Government Securities Transactions
National banks conducting government securities transactions for
their customers also are within the scope of part 12. Government
securities are defined in section 3(a)(42) of the Securities Exchange
Act of 1934 (15 U.S.C. 78c(a)(42)), and include but are not limited to
United States Treasury securities and securities issued or guaranteed
by Federal government agencies and government-sponsored enterprises.
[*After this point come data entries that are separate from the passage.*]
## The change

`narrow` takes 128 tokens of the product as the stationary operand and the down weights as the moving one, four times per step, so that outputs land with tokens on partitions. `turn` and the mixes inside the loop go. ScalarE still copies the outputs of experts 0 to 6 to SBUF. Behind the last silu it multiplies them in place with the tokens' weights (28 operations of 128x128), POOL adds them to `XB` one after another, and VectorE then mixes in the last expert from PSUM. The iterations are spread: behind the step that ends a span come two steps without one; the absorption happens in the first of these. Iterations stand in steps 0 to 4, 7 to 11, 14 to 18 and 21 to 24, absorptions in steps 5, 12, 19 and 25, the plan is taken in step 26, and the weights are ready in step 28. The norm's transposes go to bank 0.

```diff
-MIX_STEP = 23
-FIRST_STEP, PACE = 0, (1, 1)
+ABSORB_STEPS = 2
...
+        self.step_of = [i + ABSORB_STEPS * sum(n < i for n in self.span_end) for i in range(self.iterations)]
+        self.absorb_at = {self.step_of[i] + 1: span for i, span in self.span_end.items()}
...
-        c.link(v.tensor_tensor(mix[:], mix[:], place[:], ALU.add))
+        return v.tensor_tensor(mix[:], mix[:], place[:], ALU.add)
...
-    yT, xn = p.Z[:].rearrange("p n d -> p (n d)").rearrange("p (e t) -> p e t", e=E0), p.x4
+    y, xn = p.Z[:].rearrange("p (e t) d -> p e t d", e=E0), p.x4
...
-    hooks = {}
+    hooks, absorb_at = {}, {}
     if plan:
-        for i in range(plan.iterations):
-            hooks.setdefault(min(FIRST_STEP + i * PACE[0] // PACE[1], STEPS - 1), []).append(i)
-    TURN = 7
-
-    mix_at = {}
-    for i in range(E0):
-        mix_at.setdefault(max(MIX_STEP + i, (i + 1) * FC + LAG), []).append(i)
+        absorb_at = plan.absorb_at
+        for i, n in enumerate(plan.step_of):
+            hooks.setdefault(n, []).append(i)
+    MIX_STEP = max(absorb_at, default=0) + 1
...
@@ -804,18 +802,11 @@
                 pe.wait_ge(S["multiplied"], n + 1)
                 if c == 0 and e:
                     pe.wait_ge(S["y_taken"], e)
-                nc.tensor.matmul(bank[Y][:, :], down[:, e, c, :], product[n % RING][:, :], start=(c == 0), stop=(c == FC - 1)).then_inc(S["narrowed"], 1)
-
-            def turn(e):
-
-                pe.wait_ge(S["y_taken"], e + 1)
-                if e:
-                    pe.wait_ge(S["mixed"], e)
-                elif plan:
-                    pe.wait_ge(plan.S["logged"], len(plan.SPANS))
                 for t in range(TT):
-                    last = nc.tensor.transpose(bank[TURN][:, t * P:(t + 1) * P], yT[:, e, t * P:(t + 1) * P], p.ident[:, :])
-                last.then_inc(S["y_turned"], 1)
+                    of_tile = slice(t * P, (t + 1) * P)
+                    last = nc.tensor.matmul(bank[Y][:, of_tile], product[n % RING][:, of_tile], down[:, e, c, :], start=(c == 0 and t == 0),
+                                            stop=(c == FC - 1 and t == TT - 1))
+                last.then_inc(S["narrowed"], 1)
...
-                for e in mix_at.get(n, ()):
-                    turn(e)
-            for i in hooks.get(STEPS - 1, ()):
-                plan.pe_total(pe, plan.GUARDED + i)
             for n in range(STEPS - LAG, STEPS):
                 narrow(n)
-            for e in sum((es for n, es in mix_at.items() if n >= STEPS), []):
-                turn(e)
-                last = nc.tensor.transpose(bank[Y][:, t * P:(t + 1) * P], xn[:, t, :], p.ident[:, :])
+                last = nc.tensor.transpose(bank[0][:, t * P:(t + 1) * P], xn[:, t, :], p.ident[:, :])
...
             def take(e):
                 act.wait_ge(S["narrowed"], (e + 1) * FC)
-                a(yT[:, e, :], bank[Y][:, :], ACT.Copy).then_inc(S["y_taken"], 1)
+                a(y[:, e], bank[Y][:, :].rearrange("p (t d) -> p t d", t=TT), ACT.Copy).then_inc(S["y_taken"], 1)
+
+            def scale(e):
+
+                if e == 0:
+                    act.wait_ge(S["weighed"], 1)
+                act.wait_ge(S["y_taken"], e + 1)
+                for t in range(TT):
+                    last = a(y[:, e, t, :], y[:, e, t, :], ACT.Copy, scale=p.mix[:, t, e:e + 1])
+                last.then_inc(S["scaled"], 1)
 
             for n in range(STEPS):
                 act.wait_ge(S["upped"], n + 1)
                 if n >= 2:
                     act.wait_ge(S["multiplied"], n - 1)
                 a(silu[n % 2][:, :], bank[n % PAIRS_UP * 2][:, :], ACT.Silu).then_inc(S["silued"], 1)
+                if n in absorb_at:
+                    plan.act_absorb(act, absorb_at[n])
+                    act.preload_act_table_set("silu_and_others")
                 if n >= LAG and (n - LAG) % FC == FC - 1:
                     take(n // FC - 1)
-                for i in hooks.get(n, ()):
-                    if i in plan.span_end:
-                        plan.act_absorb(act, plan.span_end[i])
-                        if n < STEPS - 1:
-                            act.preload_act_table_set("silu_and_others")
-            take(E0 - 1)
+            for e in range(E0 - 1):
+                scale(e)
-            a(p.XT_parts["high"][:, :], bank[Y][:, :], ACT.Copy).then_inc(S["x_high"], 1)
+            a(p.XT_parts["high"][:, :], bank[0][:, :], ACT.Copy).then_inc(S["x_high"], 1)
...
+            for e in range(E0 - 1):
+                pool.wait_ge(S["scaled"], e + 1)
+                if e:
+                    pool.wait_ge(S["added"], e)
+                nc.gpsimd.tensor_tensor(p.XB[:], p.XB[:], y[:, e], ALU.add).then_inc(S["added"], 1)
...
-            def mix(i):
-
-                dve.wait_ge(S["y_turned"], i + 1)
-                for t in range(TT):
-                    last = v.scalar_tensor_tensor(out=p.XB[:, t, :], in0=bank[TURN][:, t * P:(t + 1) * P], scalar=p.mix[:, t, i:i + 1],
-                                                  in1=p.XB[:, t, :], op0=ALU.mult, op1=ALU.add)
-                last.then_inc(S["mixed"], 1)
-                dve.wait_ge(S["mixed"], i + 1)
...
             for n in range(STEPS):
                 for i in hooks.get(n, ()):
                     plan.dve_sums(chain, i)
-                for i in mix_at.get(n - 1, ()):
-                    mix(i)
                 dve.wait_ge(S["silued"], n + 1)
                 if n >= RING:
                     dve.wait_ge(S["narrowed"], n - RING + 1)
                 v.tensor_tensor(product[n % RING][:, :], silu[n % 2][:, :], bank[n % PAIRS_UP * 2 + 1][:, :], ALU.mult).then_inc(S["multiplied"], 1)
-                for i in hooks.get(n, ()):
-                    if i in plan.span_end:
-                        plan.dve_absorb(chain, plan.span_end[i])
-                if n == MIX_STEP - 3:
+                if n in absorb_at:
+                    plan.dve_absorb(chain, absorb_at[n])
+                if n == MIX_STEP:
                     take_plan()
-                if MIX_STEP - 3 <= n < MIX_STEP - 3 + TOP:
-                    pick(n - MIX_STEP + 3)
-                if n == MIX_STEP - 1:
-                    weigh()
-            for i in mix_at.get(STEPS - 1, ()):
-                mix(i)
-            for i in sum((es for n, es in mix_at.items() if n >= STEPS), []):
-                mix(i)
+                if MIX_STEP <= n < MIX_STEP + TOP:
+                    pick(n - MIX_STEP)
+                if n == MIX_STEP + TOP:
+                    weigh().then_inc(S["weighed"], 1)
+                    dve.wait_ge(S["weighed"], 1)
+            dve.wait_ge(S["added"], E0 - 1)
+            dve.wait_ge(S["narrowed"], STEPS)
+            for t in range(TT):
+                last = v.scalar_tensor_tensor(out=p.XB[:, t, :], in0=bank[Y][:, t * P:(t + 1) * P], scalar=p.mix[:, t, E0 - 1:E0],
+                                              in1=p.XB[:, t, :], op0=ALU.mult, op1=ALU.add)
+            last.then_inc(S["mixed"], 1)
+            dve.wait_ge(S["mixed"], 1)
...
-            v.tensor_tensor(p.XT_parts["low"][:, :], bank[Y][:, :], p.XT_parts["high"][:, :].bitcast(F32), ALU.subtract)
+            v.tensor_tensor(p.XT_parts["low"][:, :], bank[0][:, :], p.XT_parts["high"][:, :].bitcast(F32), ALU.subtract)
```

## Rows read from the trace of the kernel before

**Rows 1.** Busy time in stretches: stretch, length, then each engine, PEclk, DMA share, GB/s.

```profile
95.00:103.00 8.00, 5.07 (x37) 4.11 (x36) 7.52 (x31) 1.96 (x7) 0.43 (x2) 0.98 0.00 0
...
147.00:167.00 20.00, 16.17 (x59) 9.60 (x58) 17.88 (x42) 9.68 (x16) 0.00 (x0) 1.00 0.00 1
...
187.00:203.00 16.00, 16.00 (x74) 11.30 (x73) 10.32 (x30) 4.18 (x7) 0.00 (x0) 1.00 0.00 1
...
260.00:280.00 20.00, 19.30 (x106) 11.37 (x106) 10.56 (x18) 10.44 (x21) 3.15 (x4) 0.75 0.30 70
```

The Department of the Treasury, under its authority pursuant to the
Government Securities Act of 1986 (GSA), 15 U.S.C. 78o-5, has issued
regulations in 17 CFR parts 400 through 405, 449, and 450, applicable
to many government securities transactions by national banks (GSA
regulations). The GSA regulations define the terms ``government
securities broker'' and ``government securities dealer'' to include
financial institutions. See 17 CFR 400.3 (k) and (l). Part 404 of the
GSA regulations provides specific recordkeeping requirements for
government securities brokers and dealers that are financial
institutions. See 17 CFR 404.4.
National banks, because they are subject to part 12 recordkeeping
requirements, are not required to follow the recordkeeping requirements
of the GSA regulations at 17 CFR 404.2 and 404.3. See 17 CFR 404.4(a).
National banks, however, must follow other recordkeeping requirements
under the GSA regulations. See 17 CFR 404.4(a)(3), (b), and 450.4(c),
(d), and (f). Part 12 confirmation requirements apply to all government
securities transactions by national banks.
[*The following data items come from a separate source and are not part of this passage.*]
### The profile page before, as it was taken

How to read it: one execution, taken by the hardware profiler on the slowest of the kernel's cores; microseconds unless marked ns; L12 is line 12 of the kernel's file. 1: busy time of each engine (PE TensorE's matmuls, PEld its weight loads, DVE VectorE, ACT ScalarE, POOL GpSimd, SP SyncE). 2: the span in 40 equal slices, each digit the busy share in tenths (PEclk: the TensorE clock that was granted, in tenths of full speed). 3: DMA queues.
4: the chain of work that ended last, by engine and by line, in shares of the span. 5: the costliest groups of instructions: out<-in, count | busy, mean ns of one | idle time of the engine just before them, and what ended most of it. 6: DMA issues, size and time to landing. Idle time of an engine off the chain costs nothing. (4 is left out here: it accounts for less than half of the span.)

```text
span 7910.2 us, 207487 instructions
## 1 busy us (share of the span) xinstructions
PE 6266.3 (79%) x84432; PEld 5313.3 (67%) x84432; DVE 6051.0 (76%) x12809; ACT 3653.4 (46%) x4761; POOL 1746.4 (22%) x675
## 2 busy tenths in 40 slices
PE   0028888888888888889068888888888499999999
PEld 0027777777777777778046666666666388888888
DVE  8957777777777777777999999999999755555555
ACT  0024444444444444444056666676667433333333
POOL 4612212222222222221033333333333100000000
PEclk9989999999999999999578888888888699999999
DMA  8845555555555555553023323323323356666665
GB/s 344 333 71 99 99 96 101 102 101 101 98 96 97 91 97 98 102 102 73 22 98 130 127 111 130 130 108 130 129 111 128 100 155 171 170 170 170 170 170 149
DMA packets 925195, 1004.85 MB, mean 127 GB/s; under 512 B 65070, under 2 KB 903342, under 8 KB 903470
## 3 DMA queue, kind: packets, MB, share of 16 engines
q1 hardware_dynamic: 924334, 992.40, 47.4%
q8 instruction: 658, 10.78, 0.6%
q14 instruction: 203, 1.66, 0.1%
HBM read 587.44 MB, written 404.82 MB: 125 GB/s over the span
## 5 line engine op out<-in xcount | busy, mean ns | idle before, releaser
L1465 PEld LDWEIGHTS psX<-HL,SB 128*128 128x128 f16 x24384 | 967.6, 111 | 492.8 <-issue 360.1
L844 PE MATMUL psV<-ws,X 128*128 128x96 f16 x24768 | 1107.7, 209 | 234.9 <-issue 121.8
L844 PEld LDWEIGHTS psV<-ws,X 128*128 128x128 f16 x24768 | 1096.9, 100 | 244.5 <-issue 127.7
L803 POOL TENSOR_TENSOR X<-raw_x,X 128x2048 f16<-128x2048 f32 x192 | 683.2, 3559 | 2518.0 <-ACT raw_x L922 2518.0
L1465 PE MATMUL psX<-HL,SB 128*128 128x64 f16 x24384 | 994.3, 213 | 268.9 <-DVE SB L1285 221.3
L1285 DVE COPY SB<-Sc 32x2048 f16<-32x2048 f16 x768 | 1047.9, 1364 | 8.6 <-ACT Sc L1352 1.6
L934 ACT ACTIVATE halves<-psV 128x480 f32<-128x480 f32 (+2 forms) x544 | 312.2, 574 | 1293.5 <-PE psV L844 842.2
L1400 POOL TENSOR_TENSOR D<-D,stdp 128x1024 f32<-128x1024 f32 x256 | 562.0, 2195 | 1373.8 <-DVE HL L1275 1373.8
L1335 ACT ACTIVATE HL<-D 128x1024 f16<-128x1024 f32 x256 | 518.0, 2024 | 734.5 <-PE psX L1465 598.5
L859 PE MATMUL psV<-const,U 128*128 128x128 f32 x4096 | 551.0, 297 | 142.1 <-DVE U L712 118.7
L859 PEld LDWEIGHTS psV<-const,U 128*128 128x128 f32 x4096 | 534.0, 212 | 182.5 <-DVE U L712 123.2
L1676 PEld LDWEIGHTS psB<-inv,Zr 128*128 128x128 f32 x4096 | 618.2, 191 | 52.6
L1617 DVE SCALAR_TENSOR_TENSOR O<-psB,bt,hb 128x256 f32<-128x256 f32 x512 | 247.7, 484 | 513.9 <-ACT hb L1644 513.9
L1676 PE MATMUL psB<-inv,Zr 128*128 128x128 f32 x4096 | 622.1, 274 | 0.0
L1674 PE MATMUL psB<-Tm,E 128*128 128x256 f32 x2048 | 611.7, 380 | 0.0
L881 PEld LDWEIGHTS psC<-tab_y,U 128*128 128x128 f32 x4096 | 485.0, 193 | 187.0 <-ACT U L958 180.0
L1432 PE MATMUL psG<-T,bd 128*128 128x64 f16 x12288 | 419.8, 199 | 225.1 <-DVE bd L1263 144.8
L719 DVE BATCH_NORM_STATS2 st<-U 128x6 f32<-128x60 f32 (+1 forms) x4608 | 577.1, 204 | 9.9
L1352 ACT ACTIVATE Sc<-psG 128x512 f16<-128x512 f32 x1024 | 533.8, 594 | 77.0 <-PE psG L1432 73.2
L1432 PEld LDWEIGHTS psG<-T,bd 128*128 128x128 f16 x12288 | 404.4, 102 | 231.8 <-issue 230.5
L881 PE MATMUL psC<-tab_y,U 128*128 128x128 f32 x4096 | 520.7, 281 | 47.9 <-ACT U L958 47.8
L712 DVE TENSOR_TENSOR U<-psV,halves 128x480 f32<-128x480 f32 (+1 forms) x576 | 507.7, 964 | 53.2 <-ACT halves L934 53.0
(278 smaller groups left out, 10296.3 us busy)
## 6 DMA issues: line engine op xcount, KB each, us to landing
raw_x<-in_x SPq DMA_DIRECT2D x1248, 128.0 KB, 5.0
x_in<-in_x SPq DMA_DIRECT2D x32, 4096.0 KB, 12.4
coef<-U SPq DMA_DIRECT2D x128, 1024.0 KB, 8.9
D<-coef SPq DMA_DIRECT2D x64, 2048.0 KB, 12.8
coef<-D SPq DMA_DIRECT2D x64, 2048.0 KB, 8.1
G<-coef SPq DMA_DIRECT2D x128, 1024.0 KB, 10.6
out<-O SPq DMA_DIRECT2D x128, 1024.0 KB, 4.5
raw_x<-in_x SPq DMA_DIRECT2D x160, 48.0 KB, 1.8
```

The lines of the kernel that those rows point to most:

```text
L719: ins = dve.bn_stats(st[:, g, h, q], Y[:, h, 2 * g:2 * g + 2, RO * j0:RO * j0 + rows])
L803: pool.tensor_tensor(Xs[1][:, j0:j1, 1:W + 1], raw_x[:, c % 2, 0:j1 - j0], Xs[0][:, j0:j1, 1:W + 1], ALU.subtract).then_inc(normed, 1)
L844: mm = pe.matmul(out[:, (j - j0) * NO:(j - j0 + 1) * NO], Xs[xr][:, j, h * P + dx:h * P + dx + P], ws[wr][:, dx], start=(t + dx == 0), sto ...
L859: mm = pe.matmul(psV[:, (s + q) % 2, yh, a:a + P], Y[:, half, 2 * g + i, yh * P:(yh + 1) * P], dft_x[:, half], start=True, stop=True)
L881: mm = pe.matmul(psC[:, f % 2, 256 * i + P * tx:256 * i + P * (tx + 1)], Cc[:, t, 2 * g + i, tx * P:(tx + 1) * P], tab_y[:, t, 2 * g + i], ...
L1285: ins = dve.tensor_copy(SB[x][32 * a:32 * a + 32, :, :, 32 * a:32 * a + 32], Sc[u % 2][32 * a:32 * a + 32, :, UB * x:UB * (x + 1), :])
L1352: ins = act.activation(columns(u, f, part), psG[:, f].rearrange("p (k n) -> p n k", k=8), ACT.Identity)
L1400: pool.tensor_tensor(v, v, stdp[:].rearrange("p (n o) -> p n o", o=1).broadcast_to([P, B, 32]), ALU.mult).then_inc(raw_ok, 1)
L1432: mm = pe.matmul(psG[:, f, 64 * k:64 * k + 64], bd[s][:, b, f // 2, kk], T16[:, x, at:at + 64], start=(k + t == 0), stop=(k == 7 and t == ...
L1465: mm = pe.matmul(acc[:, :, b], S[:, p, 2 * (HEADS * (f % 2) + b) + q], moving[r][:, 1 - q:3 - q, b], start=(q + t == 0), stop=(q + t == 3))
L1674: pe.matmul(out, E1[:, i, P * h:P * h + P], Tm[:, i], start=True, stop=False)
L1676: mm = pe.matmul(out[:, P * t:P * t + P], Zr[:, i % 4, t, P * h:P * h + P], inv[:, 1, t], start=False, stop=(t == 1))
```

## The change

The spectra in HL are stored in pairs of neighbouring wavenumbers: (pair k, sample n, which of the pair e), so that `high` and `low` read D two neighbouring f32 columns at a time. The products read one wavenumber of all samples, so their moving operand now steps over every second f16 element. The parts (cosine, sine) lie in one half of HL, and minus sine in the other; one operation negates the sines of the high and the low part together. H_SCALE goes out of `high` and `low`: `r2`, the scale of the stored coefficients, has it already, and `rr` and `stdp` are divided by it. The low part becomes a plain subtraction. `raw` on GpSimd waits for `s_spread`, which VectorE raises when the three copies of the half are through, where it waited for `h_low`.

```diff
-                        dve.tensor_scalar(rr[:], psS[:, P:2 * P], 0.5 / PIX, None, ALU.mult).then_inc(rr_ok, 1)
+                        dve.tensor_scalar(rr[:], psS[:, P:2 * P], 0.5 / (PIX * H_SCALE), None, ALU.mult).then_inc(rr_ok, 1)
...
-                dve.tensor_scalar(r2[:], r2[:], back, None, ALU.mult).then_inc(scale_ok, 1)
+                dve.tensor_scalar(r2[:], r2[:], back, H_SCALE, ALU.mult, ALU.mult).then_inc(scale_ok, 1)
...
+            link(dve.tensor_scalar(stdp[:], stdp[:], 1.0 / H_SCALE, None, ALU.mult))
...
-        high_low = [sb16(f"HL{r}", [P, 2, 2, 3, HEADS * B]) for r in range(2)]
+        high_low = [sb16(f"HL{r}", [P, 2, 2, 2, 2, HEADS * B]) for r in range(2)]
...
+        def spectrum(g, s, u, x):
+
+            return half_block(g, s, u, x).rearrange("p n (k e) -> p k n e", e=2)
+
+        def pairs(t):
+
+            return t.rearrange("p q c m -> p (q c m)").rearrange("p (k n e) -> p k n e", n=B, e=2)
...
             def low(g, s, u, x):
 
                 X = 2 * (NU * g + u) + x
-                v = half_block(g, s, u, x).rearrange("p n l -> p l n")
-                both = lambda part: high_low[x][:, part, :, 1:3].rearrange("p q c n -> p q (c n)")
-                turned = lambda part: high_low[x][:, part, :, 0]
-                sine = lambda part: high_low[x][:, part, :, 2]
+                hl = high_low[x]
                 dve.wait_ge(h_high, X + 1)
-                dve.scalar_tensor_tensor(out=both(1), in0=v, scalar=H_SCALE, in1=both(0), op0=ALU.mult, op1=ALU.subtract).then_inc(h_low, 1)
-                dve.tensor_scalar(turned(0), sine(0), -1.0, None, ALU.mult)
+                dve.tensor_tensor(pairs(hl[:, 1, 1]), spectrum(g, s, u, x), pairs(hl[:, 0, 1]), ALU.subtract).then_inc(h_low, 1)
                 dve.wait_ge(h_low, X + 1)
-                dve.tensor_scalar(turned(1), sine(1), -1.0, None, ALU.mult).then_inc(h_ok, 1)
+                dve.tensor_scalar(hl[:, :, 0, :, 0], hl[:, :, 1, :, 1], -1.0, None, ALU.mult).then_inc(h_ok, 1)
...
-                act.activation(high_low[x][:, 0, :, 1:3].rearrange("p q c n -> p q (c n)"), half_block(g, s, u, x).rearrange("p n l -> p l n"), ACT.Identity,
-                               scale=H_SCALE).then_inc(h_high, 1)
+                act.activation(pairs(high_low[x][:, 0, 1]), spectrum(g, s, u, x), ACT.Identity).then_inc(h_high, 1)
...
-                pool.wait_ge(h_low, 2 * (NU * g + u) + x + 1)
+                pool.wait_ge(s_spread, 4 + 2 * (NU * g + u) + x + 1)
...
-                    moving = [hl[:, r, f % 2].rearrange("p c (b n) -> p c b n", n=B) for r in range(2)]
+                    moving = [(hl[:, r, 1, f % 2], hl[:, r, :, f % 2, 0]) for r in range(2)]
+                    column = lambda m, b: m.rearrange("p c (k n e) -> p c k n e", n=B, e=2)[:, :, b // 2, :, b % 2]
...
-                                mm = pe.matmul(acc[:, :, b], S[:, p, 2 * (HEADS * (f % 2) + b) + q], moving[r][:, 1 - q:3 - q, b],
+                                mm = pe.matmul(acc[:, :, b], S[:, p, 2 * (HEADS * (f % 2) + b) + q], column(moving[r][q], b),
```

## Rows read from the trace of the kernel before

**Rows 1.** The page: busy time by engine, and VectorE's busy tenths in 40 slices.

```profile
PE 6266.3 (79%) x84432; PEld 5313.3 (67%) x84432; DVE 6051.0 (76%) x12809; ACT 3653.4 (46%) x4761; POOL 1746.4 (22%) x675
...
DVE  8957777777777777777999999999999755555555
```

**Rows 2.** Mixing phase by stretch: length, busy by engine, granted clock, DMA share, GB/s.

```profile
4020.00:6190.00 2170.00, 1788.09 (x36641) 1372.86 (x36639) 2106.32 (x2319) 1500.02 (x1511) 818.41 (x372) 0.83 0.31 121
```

Consistent with the GSA regulations, proposed Sec. 12.1(c)(2)(ii)
exempts a national bank that conducts fewer than 500 government
securities brokerage transactions per year from complying with the
recordkeeping requirements under proposed (and current) Sec. 12.3. See
17 CFR 401.3(a)(2)(i) and 404.4(a). This exemption does not apply to
government securities dealer transactions by national banks, however.
Staff at the Bureau of the Public Debt, which is the organization
within the Department of the Treasury that is responsible for
administering 17 CFR 404.4(a), has advised us that they are considering
amending this regulation to clarify any ambiguity resulting from the
interplay of the regulation and current Sec. 12.7(a) (proposed
Sec. 12.1(c)(2)(i)), with respect to recordkeeping requirements for
financial institutions that conduct government securities dealer
transactions.
Municipal Securities Transactions
The proposed ``scope'' section (Sec. 12.1(c)(1)) also clarifies
that a national bank's transactions in municipal securities that are
not subject to the Municipal Securities Rulemaking Board's (MSRB)
rules, are subject to part 12. The MSRB adopts rules with respect to
transactions in ``municipal securities'' effected by brokers, dealers,
and ``municipal securities dealers.'' See 15 U.S.C. 78o-4; Rules of the
MSRB, MSRB Manual (CCH) para. 3501 et seq. Municipal securities are
defined in section 3(a)(29) of the Securities Exchange Act of 1934 (15
U.S.C. 78c(a)(29)) (Exchange Act), and include but are not limited to
debt obligations of a state of the United States or a political
subdivision, such as a county, city, town, village, or municipal
authority, and revenue bonds. As defined in the Exchange Act, a
``municipal securities dealer'' includes a bank, as well as a
``separately identifiable department or division of a bank,'' that is
engaged in the business of buying and selling municipal securities for
its own account through a broker or otherwise. See 15 U.S.C.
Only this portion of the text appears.